However growing plants to use as fuel takes up valuable land that could be used to grow food and uses a lots of energy and water in production so biofuels are unlikely to be sustainable in the long-term.
Carbon Capture and Storage (CCS)
Carbon Capture Storage is a technique for trapping carbon dioxide as it is emitted from large point sources, compressing it into a liquid, and transporting it to a suitable storage site where it is injected into the ground. The UK has one of the most comprehensive programmes in the world to help create a new CCS industry (Source: Gov.uk)
21st Century Challenges held a panel discussion on 26 March 2008 to discuss the issue.
Lord John Browne, Member of House of Lords, President of the Royal Academy of Engineering, former Chief Executive of BP.
Lord John Browne, former group Chief Executive of BP, is one of the most respected businessmen in Britain today. Widely admired for taking the energy giant ‘Beyond Petroleum’, Lord Browne has an unrivalled knowledge of the commercial and technological questions surrounding low carbon energy.

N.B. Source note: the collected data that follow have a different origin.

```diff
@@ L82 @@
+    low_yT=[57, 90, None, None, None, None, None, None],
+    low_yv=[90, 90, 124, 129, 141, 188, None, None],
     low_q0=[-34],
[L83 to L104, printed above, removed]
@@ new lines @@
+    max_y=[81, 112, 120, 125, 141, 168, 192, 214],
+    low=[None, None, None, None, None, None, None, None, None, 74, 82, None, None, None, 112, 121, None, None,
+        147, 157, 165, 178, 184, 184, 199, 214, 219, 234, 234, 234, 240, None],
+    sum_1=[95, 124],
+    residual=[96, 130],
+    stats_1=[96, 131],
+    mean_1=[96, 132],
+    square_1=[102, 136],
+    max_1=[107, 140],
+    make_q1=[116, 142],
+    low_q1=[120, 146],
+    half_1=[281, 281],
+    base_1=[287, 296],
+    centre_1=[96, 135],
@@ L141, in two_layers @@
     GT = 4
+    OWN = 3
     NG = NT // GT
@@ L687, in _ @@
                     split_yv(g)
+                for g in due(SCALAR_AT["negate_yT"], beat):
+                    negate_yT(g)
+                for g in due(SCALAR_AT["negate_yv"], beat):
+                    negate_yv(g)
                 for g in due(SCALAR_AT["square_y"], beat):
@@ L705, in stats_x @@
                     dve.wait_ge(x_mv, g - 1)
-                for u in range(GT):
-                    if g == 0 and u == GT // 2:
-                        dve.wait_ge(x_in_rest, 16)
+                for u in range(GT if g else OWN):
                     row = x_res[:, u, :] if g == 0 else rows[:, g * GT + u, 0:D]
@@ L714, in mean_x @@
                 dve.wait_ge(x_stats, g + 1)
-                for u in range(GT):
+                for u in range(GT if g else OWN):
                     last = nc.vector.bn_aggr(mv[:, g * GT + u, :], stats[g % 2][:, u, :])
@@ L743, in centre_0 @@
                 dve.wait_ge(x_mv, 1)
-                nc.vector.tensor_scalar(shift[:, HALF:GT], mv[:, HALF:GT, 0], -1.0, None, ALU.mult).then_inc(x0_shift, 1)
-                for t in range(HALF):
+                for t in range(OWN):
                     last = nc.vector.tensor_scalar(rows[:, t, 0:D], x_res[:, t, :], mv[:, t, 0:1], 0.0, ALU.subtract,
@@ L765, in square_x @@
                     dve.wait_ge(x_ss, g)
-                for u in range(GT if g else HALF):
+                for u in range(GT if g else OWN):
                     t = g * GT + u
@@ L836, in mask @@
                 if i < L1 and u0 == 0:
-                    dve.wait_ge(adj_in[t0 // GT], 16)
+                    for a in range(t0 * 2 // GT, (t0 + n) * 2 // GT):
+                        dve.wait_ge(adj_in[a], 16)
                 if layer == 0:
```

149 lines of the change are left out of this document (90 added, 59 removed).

With current positions as a cross-bench member of the House of Lords and President of the Royal Academy of Engineering, Lord Browne is one of the country’s most prominent authorities on low carbon energy.

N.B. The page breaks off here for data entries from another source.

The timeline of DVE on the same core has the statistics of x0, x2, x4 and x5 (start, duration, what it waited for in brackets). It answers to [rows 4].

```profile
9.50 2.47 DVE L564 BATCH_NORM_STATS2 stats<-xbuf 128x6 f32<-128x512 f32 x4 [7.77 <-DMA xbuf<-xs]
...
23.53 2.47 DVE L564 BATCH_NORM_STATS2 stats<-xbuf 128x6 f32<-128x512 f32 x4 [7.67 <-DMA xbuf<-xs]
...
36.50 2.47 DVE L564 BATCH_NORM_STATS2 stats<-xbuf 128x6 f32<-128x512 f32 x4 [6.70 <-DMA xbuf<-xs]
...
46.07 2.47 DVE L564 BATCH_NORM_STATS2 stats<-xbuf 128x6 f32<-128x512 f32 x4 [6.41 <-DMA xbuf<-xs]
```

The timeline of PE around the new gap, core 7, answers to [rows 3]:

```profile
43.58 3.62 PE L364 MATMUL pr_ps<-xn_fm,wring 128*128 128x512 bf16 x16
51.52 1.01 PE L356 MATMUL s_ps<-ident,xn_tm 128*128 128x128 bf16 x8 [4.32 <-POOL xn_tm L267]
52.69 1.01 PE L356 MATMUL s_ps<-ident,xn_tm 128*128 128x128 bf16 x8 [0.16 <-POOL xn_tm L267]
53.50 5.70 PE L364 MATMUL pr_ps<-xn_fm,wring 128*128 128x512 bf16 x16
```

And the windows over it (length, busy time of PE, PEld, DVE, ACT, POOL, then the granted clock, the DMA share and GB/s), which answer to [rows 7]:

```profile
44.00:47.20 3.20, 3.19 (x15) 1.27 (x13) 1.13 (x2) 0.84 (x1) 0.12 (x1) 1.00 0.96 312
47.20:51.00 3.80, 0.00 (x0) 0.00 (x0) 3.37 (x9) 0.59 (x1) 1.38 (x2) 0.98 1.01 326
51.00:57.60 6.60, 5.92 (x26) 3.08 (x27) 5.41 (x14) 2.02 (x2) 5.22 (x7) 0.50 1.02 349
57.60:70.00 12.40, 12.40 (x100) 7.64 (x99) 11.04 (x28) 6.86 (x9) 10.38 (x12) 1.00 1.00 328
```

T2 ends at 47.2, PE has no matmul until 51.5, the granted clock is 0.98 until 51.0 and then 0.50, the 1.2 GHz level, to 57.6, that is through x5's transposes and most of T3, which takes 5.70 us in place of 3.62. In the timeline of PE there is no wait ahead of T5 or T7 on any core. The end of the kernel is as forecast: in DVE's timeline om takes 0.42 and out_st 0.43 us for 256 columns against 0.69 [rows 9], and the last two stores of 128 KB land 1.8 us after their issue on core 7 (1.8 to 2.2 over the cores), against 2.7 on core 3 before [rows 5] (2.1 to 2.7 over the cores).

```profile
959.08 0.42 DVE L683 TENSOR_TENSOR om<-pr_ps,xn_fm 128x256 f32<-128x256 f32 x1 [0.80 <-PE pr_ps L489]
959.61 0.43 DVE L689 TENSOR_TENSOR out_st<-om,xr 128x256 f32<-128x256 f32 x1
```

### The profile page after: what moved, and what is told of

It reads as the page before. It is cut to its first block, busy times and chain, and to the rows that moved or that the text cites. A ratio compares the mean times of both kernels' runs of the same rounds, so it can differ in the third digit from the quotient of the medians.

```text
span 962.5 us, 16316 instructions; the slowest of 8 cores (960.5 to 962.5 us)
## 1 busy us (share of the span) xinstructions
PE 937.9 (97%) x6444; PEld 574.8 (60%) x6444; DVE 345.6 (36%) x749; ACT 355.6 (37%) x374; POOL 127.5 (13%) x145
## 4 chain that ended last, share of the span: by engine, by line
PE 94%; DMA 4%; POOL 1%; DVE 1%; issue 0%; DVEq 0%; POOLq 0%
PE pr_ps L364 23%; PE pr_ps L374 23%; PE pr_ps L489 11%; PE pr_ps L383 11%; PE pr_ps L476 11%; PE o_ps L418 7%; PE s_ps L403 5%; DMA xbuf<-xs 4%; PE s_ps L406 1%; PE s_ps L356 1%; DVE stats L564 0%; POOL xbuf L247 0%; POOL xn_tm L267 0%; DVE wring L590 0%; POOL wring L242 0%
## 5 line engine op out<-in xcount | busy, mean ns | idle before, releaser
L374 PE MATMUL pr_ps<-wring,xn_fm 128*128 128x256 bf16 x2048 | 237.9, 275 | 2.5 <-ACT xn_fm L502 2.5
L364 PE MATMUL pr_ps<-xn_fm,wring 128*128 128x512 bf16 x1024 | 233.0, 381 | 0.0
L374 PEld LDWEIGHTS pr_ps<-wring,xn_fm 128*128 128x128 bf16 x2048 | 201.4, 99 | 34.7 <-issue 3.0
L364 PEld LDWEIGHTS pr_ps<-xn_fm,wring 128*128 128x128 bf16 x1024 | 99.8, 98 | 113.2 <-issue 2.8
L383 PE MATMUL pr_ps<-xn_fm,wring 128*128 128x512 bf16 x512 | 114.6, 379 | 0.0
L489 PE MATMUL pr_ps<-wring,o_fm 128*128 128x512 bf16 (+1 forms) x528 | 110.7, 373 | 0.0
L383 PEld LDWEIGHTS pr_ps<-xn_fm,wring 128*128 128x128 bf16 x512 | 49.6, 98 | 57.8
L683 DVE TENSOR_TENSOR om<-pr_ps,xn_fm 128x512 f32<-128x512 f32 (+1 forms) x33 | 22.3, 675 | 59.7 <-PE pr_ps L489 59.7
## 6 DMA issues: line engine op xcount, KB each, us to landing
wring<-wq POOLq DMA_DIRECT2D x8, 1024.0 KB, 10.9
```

“The challenge is to keep employing low carbon solutions quickly and at scale in the years ahead, and doing so is going to require an iron clad partnership between four groups: government, business, engineers and NGOs.” Lord John Browne
“We have to reduce carbon emissions by between 8 and 12 gigatonnes per year by 2058, an amount greater than the total global emissions today – an enormous challenge when set against the 50% increase in population, and significant increase in living standards, expected during the same period.” Lord John Browne
Malcolm Wicks, MP for Croydon North, former Minister for Energy within the BERR
Malcolm Wicks MP has served in the Government since 1999 when Tony Blair appointed him a junior Minister in the Department for Education & Employment. In July 2001 he moved to the Department for Work & Pensions where he was promoted in 2003 to Minister of State for Pensions. Following the General Election he was appointed Minister for Energy in the Department for Trade and Industry. In November 2006, he took on the position of Minister of Science and Innovation in the same Department. Following Gordon Brown’s succession as Prime Minister, Malcolm was appointed Minister for Energy in the new Department for Business, Enterprise & Regulatory Reform.

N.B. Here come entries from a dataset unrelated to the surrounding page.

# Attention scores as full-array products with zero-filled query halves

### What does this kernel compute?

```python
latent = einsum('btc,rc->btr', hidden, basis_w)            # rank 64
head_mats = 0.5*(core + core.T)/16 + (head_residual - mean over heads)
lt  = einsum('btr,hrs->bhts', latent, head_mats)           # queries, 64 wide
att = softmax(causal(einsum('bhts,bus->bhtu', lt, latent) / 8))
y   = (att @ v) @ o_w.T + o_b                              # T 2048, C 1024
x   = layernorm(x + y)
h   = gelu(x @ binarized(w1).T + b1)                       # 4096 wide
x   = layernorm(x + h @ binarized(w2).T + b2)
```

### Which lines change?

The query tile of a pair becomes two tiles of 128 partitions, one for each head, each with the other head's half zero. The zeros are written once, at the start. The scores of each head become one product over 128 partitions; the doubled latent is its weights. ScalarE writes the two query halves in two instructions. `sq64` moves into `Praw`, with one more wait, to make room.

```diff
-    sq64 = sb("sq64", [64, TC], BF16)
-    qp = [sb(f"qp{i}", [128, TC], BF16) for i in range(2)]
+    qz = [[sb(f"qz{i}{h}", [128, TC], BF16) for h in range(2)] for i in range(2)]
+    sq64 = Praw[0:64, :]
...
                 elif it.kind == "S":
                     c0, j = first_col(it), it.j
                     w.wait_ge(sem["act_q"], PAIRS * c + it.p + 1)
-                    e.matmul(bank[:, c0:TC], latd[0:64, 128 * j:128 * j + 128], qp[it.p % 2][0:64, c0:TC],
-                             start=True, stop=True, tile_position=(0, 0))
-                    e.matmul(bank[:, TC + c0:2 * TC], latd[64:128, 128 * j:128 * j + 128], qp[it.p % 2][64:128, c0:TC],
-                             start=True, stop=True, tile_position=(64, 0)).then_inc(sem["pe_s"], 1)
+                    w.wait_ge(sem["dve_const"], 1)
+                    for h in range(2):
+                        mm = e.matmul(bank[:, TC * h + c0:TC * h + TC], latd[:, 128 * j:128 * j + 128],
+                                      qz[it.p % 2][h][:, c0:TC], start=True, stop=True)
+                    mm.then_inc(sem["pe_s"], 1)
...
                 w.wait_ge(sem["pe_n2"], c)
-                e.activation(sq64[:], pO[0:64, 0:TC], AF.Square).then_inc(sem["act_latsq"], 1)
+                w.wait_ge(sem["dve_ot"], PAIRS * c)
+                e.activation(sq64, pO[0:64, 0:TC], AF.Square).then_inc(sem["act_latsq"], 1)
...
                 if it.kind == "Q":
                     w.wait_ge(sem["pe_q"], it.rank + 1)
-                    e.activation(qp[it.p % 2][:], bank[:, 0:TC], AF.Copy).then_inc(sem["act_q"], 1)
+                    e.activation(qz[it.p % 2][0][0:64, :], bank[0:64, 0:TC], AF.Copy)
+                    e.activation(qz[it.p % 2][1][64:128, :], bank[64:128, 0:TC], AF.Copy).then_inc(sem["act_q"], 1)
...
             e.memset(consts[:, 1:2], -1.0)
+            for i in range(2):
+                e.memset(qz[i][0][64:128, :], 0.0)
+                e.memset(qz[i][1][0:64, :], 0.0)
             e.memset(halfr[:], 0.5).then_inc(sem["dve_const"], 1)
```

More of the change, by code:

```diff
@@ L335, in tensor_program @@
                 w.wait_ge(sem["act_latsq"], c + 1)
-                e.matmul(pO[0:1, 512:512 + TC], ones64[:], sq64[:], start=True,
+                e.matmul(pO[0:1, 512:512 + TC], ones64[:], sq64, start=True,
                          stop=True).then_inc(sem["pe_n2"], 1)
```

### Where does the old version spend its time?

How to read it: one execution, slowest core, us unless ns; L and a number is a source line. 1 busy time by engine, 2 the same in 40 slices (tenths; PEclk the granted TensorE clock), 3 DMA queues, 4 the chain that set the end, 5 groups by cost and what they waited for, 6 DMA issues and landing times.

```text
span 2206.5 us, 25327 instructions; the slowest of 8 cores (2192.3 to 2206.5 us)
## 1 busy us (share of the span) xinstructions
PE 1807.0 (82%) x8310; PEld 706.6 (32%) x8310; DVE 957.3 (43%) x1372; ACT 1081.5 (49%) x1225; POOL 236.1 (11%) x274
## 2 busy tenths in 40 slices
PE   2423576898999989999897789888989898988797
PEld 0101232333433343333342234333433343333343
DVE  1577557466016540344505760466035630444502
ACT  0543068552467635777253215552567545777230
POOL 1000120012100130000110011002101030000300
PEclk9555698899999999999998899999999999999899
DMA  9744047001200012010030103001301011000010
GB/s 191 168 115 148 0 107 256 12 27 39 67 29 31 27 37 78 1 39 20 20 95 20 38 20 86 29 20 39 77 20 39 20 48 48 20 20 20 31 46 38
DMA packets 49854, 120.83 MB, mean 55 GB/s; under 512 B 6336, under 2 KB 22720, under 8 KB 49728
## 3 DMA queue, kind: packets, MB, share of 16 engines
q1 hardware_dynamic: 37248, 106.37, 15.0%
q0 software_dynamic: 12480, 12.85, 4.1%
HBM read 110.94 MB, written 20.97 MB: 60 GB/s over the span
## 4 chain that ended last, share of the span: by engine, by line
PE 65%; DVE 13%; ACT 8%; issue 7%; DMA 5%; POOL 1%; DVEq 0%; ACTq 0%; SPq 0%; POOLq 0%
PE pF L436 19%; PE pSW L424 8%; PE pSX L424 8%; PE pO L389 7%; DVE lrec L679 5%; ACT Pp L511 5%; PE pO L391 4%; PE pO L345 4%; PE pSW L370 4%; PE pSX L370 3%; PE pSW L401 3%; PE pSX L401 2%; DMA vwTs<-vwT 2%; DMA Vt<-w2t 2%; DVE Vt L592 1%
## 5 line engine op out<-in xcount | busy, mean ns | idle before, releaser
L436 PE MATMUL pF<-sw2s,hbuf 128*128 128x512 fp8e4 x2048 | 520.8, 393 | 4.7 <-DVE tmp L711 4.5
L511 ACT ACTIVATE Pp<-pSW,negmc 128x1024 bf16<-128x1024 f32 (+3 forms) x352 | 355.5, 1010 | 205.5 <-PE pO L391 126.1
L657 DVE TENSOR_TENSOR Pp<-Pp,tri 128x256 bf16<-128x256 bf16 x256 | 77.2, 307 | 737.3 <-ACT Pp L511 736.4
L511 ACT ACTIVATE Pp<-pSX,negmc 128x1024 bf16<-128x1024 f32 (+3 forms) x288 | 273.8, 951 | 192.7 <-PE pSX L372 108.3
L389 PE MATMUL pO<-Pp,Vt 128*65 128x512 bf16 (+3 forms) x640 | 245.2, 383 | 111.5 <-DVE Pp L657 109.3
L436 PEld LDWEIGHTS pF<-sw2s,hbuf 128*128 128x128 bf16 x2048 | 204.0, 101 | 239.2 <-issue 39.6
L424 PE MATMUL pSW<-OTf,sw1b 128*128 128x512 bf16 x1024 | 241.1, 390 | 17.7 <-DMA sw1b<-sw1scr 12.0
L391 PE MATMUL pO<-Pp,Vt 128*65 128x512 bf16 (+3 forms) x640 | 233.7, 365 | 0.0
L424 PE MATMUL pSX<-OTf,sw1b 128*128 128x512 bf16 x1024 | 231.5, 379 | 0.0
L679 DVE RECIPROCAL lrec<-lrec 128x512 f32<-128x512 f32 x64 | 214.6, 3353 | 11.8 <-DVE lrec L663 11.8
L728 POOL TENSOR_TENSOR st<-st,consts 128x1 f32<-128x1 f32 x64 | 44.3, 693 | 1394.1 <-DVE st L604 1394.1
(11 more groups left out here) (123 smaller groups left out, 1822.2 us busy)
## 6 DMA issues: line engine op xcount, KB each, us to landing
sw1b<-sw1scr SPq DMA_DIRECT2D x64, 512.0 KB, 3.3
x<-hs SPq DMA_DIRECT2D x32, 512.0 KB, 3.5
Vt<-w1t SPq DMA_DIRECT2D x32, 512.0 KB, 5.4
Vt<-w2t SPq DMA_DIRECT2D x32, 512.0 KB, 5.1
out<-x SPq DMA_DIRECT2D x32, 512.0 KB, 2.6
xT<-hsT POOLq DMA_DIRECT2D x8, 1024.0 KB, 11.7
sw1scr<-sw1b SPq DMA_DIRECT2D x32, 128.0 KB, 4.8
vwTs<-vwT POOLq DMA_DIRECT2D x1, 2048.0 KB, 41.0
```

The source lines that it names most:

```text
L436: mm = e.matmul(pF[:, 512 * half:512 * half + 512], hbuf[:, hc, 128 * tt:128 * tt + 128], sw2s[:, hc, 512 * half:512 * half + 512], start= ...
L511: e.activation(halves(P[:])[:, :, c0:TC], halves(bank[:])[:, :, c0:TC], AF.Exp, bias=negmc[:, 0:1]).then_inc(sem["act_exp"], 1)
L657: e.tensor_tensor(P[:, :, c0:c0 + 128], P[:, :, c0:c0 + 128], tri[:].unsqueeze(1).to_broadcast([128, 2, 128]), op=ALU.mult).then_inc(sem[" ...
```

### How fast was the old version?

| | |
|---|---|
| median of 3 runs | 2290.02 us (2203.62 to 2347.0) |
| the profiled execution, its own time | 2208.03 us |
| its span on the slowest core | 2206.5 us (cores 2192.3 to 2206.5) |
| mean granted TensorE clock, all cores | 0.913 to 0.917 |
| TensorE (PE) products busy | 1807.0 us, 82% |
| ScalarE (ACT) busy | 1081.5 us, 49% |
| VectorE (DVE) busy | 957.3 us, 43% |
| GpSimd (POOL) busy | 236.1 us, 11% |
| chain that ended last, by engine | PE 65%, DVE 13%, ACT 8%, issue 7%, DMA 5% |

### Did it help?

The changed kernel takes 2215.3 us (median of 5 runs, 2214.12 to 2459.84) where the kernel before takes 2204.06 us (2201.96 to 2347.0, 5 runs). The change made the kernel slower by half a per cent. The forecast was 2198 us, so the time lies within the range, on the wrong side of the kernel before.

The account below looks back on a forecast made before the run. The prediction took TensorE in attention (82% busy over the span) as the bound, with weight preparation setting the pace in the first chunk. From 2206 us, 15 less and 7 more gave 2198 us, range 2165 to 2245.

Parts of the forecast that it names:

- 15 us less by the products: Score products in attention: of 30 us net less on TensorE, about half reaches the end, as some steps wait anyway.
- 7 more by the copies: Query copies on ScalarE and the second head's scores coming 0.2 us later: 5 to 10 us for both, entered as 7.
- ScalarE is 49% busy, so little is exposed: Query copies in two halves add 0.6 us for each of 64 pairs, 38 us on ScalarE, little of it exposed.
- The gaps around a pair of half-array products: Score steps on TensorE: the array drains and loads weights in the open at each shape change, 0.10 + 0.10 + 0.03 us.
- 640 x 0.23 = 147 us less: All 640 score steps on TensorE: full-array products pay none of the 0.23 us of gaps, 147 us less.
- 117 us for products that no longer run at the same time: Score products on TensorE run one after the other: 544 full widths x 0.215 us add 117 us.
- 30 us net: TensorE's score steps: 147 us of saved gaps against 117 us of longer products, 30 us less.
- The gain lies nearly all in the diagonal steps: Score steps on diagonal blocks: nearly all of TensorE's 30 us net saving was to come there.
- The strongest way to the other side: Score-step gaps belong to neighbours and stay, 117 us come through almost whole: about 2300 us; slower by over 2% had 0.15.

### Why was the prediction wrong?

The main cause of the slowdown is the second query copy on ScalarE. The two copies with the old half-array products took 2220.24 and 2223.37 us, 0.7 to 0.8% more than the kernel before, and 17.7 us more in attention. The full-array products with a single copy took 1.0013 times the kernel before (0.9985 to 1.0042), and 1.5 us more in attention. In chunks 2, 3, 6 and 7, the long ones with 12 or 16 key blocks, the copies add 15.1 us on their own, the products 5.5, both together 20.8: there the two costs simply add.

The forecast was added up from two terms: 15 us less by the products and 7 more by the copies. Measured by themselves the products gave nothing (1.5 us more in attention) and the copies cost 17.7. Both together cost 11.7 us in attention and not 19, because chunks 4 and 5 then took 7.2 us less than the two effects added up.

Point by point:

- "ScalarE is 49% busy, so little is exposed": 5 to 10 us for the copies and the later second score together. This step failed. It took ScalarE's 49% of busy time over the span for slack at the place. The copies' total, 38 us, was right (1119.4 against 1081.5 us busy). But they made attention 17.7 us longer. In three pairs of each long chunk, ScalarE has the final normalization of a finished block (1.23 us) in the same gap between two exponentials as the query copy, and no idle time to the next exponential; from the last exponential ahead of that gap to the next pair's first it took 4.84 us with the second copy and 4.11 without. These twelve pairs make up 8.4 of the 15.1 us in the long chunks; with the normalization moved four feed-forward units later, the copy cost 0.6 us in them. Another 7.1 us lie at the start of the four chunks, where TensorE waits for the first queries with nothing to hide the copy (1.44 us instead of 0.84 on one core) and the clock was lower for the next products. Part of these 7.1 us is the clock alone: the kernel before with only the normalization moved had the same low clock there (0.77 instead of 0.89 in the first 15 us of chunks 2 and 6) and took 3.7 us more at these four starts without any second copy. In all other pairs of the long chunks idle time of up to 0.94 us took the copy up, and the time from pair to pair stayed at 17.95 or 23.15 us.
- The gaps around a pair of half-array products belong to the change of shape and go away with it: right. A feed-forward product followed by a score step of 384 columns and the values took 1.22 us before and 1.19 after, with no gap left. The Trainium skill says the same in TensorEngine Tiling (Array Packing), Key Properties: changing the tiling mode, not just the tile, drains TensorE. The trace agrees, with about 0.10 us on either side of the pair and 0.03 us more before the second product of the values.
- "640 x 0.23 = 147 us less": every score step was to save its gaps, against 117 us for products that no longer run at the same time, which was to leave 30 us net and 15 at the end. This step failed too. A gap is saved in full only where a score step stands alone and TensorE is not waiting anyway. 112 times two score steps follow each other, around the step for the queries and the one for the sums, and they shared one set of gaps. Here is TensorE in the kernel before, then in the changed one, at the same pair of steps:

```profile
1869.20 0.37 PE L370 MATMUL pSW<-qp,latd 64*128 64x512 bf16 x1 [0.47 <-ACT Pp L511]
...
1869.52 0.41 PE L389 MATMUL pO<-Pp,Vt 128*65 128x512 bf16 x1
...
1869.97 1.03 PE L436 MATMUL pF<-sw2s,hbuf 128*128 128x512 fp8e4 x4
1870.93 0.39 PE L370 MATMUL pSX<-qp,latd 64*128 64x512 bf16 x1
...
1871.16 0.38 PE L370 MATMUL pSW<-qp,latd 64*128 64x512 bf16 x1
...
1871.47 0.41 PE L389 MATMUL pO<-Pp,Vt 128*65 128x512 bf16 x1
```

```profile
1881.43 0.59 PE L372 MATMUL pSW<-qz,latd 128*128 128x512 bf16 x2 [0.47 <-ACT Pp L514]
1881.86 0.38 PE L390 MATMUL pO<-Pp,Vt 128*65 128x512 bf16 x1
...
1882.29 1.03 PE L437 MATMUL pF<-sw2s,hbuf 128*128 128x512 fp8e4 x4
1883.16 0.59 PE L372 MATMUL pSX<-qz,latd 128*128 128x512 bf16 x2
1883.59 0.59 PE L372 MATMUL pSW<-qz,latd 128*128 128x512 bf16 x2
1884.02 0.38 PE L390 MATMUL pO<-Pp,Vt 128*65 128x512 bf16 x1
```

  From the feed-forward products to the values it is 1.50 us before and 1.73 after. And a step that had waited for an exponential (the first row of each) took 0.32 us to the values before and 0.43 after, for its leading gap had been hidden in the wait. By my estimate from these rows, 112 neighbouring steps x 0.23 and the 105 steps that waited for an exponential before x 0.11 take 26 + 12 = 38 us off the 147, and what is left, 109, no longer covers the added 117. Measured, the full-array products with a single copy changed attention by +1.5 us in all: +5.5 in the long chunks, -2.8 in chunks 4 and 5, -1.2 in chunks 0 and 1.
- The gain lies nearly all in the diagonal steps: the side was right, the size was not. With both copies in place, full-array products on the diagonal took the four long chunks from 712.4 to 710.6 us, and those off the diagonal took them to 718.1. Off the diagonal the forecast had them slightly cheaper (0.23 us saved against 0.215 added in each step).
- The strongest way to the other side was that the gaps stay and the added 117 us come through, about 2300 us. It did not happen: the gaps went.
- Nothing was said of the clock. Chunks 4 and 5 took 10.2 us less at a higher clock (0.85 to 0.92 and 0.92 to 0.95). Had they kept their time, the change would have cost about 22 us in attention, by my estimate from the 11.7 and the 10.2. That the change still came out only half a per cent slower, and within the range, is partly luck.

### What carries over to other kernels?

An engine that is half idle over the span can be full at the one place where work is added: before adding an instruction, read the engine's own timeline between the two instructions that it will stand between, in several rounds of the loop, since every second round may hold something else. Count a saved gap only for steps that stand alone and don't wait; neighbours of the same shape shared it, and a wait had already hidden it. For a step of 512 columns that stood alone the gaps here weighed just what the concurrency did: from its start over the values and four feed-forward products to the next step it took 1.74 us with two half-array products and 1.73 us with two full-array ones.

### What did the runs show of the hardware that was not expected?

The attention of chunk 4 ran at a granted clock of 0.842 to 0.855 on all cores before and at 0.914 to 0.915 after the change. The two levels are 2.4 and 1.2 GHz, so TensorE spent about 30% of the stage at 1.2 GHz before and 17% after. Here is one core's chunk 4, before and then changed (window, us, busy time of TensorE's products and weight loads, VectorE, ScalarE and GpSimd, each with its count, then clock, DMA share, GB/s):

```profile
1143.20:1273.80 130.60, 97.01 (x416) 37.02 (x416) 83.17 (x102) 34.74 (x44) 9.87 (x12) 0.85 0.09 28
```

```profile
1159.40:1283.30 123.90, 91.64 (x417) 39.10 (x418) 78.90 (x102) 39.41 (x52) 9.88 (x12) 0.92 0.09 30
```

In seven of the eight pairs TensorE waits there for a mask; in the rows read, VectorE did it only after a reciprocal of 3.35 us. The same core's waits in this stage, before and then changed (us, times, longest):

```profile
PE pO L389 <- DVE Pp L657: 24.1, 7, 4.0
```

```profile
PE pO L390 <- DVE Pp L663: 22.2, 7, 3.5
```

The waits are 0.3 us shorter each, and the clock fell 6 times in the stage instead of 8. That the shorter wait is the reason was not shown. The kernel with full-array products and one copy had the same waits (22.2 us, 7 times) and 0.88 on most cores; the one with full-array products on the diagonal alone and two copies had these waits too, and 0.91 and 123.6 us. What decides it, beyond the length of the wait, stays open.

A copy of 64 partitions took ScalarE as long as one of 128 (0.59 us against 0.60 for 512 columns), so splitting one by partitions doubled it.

“Climate change is the global problem par excellence, requiring international solutions. It goes hand-in-hand with the geopolitics of energy supply and demand, which is an aspect of the nation’s security.” Malcolm Wicks MP
Professor Chris Rapley, Director of the Science Museum, what he thought.
Chris is well known as an expert in climate change science and was previously Director of the British Antarctic Survey. On the 29th of January 2008 it was announced that Professor Chris Rapley CBE, Director of the Science Museum, has been awarded the 2008 Edinburgh Medal for his work on climate and climate change. Prof. Rapley will visit Edinburgh in March to address what he believes is the most serious issue facing humanity – the potentially catastrophic consequences of global warming. The Edinburgh Medal is supported by the City of Edinburgh Council and will be awarded on Monday 31st March 2008 during the Edinburgh International Science Festival. It is a prestigious award given each year to men and women of science and technology whose professional achievements are judged to have made a significant contribution to the understanding and well-being of humanity.
“Finding new ways of organising society, rewarding people, providing them with not only their material well-being but also their spiritual well-being, and which does not require infinite growth in use of materials and impact on the world, is the key that we are yet to find.” Professor Chris Rapley
“We have to do three things with the carbon limit we have: achieve greater global equity, keep the wheels on existing Western society, and invest in new technologies and new social expectations and behaviours that will allow us to be sustainable in the future.” Professor Chris Rapley
Your questions. What did you want to know?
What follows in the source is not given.